### [About this exercise]
If a line in the records below contains the word "turns", copy it.
*** Information provided Section Begins ***
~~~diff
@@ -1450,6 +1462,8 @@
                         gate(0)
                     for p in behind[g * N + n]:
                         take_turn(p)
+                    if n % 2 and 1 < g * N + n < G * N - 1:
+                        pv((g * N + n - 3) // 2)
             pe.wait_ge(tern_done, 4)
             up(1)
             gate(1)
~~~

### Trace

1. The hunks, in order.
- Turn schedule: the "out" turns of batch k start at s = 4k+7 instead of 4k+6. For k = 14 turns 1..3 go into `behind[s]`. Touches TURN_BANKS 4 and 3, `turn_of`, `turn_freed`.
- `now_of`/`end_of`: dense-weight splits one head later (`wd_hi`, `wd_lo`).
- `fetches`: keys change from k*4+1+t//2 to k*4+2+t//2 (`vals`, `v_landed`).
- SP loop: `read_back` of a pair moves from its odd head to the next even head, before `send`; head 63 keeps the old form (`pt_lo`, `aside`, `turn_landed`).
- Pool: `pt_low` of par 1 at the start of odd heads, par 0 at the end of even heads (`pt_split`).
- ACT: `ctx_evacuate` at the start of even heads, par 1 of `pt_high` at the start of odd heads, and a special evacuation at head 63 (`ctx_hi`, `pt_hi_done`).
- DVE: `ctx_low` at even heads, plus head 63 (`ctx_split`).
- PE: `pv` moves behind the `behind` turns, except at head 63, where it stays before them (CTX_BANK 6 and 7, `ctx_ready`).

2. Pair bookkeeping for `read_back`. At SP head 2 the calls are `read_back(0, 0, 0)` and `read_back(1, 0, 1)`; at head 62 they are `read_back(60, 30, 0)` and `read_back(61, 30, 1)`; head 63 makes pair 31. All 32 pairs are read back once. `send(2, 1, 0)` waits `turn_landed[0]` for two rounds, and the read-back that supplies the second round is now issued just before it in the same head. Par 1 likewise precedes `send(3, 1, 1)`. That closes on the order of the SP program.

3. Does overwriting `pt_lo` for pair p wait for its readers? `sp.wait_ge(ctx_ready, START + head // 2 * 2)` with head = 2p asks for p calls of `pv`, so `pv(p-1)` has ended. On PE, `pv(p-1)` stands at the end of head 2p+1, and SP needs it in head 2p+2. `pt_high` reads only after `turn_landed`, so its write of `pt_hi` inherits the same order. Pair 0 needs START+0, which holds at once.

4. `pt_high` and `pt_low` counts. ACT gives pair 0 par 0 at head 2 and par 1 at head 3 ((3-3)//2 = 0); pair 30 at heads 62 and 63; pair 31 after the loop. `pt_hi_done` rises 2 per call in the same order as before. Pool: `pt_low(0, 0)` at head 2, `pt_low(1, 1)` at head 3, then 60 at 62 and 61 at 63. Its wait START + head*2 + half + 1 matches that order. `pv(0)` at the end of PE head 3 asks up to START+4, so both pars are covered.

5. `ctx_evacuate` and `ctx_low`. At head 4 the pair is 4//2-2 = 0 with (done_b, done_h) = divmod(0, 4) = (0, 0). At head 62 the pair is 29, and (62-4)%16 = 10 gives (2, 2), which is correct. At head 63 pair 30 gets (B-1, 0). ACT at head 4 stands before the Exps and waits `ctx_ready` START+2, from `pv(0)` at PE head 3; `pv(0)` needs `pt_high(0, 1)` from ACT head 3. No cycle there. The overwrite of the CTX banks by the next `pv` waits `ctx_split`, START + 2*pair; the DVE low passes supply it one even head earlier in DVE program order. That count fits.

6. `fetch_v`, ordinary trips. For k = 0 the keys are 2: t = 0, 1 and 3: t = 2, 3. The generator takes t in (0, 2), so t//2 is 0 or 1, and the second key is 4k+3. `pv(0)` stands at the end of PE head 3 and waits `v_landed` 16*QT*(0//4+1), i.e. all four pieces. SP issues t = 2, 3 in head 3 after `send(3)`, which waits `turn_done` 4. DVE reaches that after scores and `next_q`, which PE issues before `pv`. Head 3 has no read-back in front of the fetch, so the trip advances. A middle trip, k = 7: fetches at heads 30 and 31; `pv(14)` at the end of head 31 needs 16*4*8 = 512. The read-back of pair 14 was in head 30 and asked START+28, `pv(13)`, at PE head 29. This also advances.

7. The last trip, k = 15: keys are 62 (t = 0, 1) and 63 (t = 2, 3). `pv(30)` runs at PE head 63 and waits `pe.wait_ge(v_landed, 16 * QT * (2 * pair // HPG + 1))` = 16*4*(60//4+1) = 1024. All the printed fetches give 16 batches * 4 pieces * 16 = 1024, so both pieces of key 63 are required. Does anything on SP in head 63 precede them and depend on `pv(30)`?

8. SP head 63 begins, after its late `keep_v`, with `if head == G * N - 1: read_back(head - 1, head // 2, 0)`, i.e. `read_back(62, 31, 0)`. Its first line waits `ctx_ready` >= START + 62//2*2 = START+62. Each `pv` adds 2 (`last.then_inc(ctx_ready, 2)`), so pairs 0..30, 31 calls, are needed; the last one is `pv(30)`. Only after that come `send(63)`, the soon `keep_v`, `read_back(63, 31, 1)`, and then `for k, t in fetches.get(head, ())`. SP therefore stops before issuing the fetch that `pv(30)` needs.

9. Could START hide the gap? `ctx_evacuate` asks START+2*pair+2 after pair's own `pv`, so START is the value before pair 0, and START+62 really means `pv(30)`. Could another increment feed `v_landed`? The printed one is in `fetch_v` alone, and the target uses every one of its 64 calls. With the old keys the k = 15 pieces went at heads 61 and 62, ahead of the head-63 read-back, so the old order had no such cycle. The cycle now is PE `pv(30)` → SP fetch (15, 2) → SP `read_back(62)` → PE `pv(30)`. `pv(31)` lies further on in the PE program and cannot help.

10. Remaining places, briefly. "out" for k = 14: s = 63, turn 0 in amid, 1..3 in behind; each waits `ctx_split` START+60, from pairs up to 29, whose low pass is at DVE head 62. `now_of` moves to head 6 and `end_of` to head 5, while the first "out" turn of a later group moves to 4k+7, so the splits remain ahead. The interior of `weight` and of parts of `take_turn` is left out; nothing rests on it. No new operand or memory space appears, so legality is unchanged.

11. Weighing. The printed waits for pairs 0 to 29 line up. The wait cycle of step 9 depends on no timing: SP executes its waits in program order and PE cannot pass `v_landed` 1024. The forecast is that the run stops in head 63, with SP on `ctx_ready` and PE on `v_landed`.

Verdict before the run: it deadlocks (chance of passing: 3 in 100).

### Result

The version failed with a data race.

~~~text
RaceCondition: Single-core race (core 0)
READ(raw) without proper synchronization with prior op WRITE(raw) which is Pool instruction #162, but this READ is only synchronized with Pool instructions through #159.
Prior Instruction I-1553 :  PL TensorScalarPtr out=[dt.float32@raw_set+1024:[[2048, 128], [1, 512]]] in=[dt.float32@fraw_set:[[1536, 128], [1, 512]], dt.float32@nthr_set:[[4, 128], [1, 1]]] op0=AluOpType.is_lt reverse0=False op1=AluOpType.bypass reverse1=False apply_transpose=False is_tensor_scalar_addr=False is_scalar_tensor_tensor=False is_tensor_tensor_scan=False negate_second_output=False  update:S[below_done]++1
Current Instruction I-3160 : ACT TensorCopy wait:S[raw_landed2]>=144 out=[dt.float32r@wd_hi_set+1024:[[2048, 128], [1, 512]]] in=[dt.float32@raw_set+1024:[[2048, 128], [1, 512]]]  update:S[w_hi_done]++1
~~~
*** Information provided Section Ends ***
### [Completed task]
- Turn schedule: the "out" turns of batch k start at s = 4k+7 instead of 4k+6. For k = 14 turns 1..3 go into `behind[s]`. Touches TURN_BANKS 4 and 3, `turn_of`, `turn_freed`.
- PE: `pv` moves behind the `behind` turns, except at head 63, where it stays before them (CTX_BANK 6 and 7, `ctx_ready`).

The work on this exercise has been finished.